Please post your local house search updates, MLS finds, on-topic ideas, and links here.
Posted by Harriet at 6:00 AM
34 comments:
The Wall Street Journal
top stories in Personal Finance
10 Reasons To Buy a Home
Enough with the doom and gloom about homeownership. Brett Arends explains why owning a home is a good thing.
Buy a house in 2008 for $1 mill.; put it on the market in 2010 for a price 27% higher, with no description of any work done in the interim.
MM, I'd say if this seller gets her price, no toast here.
Peary St.
Ace,
That house needs some landscaping, it looks bare on the outside. Also the garage entrance in the backyard is weird.
MM-
I almost find the article laughable. They do a great job of looking at every possible advantage and ignoring the disadvantages. (e.g. if the economy takes off your house may go up in value. What about the flip if the economy stalls your house will go down in value...)
Also I laughed that they are saying over the next 40 years we will make a lot of households. I don't think anyone is claiming housing will fall for 40 years, instead we care about the next 1-3 years.
Ace-
Seeing that the old listing from 2008 had no pictures and said the house has lots of potential I assume it was in pretty bad shape. I could be wrong, but I assume the house got a pretty serious makeover.
Good point, HB, but shouldn't the agent have described those changes?

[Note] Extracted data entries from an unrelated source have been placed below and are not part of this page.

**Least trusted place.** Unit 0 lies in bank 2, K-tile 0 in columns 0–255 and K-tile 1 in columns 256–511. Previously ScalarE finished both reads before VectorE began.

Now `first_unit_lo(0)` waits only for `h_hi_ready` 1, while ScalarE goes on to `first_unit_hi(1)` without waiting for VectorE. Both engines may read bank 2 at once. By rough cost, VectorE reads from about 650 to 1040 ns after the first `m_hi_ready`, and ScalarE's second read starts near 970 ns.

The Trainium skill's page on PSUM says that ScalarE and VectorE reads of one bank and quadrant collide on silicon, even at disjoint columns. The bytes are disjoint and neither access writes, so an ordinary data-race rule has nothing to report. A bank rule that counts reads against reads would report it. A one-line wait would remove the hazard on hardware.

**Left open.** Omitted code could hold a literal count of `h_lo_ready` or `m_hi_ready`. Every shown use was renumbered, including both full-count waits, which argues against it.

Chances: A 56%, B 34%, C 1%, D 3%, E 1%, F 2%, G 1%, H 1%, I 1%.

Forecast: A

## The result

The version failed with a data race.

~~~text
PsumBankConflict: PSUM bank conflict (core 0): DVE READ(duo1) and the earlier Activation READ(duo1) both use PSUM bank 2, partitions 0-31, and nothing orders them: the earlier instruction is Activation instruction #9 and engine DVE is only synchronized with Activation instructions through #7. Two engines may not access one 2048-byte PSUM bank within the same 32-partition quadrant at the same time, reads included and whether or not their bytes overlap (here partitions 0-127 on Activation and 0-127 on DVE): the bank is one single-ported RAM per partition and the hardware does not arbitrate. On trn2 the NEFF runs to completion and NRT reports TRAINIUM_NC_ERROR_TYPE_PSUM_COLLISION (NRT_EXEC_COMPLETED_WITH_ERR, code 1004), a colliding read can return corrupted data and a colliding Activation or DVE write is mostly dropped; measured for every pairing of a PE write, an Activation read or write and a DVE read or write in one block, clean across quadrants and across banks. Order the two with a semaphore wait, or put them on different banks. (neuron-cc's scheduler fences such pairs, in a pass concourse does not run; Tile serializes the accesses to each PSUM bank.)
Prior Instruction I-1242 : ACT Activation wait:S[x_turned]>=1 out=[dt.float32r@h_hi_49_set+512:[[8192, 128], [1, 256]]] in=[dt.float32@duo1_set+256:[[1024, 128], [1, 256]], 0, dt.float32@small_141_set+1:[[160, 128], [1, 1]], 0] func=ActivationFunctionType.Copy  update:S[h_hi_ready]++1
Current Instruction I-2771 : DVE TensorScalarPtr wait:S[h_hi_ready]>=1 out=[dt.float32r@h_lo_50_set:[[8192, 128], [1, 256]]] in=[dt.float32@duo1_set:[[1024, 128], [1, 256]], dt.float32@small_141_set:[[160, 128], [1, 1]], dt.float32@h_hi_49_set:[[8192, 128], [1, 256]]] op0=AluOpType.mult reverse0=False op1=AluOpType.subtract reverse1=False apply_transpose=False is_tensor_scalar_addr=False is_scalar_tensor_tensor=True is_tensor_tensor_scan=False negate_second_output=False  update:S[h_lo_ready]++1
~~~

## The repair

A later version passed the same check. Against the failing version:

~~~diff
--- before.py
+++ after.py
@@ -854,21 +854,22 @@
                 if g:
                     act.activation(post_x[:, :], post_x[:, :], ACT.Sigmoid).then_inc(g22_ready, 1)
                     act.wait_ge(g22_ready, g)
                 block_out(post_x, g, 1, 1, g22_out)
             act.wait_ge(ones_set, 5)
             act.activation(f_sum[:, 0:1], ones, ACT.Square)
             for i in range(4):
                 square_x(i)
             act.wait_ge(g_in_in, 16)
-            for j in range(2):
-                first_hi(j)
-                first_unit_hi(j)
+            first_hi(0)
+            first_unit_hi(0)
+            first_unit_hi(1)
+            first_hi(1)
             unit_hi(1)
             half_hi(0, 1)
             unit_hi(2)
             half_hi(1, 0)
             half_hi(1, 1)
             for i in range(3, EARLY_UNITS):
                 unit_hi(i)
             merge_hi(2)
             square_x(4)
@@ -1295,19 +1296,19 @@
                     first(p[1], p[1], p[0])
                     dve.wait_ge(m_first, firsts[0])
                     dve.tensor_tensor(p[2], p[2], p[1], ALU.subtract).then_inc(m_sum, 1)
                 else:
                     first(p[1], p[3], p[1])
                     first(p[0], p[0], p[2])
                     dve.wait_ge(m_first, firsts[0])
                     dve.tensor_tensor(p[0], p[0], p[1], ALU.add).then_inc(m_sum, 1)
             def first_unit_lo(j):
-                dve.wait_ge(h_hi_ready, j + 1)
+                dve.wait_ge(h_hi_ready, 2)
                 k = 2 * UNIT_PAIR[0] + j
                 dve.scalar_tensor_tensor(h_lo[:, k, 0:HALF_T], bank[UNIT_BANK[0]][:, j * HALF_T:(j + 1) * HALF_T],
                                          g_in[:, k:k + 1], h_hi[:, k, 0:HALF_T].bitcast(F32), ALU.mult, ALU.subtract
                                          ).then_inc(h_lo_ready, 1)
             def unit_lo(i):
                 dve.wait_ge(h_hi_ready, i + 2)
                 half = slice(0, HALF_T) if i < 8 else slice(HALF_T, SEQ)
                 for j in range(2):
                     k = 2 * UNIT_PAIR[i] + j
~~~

Jewel, yes, it looks as though there is still work to be done, but maybe the plan is to complete it before the sale.
Ace-
Yes the agent definitely should have commented that the owner spent $$$ fixing the house if they did.
how often do you see an agent successfully convince the sellers to accept a contract $200K less than the original price, within 60 days? not very often i don't think.
Ace,
no way jose re: Peary St house, or i'm toast.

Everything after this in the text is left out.